The current official position of the Catholic church is published in the 1987 Vatican-issued Instruction on Respect for Human Life in Its Origin and on the Dignity of Procreation. In the Instruction, it is stated that "every human being" has a "right to life and physical integrity from the moment of conception until death. . . ." Now contrary to most writers and readers of abortion-related discourse, I am not going to line up on either side of this insoluble question (sorry to disappoint the simple-minded dichotomy purveyors). In fact, to leap in at this point, boldly asserting or denying the personhood of the zygote and then weighing that conviction against the woman's personal rights, is precisely the move that has consistently clouded the clear argument of thinkers like Justice Stevens. What I wish to point out, as Stevens subtly attempts to do, is that the official position of the church-from the church's very conception up until Pope Pius IX's 1869 decree-held that the fetus did not become a person until late in the course of gestation. And this tradition (lasting almost two millennia) of church "findings" should give the modern Catholic some pause over the "eternal veracity" of their current findings.
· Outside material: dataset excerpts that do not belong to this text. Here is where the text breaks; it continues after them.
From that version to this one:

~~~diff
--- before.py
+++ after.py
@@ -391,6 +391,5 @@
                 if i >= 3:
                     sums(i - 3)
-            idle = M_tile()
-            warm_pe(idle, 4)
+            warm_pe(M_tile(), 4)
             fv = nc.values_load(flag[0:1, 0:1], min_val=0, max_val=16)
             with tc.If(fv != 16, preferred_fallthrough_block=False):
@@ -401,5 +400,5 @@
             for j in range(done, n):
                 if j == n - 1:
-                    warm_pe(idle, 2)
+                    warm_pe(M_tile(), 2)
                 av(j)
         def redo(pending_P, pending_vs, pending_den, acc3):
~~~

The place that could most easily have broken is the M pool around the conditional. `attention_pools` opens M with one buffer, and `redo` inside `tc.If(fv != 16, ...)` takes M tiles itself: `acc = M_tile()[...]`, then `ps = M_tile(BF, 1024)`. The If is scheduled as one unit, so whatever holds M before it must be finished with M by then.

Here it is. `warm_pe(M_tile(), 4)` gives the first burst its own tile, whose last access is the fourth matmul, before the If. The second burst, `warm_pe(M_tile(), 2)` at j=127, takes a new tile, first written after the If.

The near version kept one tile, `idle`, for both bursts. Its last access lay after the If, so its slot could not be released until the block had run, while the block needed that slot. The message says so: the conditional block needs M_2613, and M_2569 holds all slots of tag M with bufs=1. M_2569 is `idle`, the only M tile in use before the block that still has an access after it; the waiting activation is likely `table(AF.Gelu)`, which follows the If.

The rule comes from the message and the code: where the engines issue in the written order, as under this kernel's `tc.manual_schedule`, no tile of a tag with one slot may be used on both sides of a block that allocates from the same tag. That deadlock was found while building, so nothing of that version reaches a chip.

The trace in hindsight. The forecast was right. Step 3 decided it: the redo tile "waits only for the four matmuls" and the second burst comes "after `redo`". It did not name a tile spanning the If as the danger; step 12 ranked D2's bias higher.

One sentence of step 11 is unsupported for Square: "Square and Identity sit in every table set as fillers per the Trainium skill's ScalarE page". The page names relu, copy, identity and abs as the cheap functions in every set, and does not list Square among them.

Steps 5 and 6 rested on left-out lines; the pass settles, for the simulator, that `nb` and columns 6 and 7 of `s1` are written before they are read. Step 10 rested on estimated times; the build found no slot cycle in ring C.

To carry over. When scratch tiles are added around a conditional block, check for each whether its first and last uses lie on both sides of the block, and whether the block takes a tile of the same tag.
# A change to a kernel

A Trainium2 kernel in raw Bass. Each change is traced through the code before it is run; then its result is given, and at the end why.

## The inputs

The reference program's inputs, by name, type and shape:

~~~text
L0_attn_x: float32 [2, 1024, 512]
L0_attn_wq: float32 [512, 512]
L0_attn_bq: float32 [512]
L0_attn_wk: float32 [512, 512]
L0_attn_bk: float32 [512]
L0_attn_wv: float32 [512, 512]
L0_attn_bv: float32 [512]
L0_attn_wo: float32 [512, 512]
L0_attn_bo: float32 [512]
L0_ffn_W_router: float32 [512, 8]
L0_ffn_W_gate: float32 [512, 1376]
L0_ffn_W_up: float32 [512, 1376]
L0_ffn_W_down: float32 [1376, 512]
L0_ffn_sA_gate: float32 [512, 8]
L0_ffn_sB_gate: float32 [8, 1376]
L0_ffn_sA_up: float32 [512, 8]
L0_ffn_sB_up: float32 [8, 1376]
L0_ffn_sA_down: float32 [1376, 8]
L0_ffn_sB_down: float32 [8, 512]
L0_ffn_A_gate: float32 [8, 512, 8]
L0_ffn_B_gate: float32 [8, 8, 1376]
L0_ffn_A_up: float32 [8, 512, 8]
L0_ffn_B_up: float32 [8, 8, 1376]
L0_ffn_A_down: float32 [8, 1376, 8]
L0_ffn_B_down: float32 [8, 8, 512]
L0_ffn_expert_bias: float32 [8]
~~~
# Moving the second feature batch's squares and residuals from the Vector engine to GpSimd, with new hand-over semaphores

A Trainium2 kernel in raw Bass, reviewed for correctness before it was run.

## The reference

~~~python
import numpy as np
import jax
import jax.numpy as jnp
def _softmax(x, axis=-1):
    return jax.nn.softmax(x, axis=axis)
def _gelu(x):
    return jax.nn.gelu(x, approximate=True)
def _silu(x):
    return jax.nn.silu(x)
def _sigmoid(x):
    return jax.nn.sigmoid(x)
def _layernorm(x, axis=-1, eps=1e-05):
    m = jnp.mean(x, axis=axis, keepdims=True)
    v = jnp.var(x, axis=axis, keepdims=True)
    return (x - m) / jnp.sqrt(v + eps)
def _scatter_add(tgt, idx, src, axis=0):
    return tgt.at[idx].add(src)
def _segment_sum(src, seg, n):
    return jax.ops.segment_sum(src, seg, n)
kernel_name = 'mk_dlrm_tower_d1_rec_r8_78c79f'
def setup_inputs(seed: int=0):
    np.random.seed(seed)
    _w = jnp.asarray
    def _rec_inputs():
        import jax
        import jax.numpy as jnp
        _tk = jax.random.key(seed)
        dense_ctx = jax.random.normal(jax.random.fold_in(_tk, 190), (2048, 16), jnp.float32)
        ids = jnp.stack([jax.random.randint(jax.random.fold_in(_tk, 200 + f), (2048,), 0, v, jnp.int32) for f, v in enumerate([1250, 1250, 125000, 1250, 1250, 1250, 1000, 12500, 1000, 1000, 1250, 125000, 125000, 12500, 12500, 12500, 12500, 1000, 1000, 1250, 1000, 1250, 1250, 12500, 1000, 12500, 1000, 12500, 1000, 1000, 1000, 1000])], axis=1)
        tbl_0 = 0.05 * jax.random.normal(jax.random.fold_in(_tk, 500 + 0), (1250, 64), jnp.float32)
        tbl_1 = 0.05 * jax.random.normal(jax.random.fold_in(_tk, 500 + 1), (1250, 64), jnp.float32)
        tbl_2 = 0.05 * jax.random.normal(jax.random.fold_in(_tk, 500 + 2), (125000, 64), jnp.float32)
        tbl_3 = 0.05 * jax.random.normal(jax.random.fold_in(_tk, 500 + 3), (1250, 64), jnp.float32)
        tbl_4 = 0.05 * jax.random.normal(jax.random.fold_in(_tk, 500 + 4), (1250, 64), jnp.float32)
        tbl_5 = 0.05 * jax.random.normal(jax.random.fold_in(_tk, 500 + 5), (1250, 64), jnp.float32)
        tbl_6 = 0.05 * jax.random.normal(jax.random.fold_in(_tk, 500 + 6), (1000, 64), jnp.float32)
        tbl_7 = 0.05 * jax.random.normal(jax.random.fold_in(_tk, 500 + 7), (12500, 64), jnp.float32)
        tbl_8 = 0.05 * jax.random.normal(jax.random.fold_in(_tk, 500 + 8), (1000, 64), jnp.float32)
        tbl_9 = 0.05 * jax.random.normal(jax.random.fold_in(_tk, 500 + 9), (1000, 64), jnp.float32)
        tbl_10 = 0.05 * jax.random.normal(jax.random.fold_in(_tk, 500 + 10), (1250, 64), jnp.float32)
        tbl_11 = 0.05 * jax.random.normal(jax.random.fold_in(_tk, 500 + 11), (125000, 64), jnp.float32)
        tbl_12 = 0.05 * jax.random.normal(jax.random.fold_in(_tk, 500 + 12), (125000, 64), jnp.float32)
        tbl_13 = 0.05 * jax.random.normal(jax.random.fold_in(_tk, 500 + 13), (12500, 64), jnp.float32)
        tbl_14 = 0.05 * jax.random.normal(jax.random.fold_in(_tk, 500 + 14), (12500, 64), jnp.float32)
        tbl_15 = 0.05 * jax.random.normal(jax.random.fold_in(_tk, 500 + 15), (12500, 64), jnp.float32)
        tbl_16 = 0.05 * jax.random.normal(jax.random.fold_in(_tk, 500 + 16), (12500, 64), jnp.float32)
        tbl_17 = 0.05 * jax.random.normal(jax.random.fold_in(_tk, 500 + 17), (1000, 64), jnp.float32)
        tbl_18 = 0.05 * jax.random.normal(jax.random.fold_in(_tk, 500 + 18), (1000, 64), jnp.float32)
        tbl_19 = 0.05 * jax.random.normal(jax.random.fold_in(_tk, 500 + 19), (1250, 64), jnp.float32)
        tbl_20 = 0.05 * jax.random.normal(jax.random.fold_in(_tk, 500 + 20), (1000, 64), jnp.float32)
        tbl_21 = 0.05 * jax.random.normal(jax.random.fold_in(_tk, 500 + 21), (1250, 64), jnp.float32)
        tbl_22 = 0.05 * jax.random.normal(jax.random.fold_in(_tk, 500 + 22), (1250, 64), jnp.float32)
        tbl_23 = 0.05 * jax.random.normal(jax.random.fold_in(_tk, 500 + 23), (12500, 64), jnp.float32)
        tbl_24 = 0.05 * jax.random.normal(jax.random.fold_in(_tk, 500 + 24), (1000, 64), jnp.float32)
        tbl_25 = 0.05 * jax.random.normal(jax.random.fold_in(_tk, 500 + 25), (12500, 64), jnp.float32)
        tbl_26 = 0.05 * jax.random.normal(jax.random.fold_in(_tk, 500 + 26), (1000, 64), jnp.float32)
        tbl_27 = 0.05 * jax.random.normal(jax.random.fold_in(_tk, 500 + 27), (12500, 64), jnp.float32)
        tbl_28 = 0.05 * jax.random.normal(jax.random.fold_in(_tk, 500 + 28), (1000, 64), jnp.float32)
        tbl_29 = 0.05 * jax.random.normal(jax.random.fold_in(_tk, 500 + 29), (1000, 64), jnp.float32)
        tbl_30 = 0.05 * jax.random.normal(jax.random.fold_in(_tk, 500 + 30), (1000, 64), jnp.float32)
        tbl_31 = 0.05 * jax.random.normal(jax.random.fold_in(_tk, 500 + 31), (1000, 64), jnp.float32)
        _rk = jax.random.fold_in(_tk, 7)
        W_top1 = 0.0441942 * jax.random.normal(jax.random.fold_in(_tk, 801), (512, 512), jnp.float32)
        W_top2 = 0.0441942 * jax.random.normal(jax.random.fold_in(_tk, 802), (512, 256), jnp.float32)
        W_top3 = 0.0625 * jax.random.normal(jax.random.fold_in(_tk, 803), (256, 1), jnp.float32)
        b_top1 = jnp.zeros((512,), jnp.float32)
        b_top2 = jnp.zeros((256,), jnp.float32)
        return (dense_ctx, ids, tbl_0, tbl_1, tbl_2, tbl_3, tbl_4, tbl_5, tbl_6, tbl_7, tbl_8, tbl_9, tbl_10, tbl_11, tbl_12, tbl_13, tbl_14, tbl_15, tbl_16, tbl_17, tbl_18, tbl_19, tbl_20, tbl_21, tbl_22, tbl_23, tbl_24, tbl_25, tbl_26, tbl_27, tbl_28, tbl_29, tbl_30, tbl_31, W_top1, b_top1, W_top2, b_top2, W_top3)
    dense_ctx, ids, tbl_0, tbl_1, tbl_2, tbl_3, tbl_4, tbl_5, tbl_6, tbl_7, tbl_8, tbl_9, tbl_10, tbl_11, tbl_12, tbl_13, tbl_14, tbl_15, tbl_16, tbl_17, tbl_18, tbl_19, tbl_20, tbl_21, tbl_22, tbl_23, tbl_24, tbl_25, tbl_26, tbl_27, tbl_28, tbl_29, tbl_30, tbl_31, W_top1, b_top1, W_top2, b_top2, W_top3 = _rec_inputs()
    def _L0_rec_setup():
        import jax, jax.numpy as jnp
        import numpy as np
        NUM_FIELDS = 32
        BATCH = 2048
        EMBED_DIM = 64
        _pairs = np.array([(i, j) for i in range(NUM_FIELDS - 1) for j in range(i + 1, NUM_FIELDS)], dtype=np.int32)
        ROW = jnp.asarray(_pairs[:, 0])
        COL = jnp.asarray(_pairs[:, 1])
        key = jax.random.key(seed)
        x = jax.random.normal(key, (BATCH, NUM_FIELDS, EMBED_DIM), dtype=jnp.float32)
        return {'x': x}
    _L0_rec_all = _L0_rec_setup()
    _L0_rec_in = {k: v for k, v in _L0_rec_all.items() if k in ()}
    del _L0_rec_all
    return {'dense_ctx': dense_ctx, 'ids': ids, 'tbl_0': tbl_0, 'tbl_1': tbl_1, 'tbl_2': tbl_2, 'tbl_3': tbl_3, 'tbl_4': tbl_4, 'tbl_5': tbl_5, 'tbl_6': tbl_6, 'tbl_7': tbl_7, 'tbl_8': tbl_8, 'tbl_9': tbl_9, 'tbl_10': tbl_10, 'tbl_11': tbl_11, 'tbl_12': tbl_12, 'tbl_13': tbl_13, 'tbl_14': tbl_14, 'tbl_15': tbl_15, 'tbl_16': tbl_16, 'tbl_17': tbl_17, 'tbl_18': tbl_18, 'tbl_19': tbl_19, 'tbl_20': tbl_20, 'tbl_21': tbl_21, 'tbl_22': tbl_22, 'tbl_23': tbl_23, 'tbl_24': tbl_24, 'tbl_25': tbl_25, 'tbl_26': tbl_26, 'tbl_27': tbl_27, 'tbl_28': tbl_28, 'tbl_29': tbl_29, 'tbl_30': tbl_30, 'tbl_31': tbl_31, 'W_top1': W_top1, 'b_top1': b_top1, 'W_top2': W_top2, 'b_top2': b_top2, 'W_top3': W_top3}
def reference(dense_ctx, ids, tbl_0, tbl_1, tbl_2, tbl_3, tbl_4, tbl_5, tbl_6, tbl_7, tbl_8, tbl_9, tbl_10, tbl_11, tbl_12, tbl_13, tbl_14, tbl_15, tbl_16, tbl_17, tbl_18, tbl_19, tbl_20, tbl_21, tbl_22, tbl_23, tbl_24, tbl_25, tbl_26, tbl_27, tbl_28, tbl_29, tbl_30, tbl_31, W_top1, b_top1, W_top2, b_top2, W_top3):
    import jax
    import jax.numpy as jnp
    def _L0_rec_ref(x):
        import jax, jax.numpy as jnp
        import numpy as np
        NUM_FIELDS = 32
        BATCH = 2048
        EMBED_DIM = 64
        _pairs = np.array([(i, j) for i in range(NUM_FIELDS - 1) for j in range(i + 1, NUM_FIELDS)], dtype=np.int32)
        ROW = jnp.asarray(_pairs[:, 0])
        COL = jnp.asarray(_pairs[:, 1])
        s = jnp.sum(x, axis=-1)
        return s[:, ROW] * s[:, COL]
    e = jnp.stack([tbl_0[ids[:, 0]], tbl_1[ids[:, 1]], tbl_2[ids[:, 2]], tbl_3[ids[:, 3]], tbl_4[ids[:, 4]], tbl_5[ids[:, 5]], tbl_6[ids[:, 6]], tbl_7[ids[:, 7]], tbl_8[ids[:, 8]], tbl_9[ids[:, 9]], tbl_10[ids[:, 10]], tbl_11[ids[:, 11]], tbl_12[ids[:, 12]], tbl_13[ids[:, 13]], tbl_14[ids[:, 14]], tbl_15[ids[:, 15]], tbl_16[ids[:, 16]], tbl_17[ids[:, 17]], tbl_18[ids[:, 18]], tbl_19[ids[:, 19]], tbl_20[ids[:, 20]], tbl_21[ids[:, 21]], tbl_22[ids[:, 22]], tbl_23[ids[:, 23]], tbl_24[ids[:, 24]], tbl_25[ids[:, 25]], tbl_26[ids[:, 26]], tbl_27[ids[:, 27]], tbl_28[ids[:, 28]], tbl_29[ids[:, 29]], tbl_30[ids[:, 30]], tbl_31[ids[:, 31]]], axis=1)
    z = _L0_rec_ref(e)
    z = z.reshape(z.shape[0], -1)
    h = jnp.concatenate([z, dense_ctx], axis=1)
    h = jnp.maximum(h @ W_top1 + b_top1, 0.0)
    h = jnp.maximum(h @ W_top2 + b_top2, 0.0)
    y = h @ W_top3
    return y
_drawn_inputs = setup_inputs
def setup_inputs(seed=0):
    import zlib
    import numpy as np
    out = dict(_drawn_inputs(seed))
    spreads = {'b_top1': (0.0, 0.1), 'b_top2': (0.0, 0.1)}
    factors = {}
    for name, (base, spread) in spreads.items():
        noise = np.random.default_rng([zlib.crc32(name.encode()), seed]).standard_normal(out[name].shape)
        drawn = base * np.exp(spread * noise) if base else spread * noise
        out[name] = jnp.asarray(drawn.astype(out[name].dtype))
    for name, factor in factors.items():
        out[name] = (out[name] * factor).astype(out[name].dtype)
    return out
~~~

Ask almost any Roman Catholic if the saints believed in personhood at conception, and they will scoff, "Of course." But they would be wrong.

I wish to focus primarily on Saint Thomas, but even earlier church fathers held that "personhood" developed late in the pregnancy. Saint Augustine and Saint Jerome, for example, both believed that destruction of a fetus could not be considered homicide until the fetus had fully formed. Prior to this "full formation," the fetus held no greater moral significance than an irrational animal. That is not to say that the fetus held no moral status, for all living things, according to the faithful, are products of God's handiwork and consequently deserving of reverential respect. But this line of thinking (which Ronald Dworkin, in his new book Life's Dominion, finds more intelligible than other abortion-related arguments must be understood as quite different from the "personhood argument." It is different because the criteria for moral respect widens radically from the sanctity of "persons" to the sanctity of "life." Moreover, such a broadening of the criteria for moral respect opens the door too widely for the pious believer, who must now sin nightly as he devours his sacred sirloin.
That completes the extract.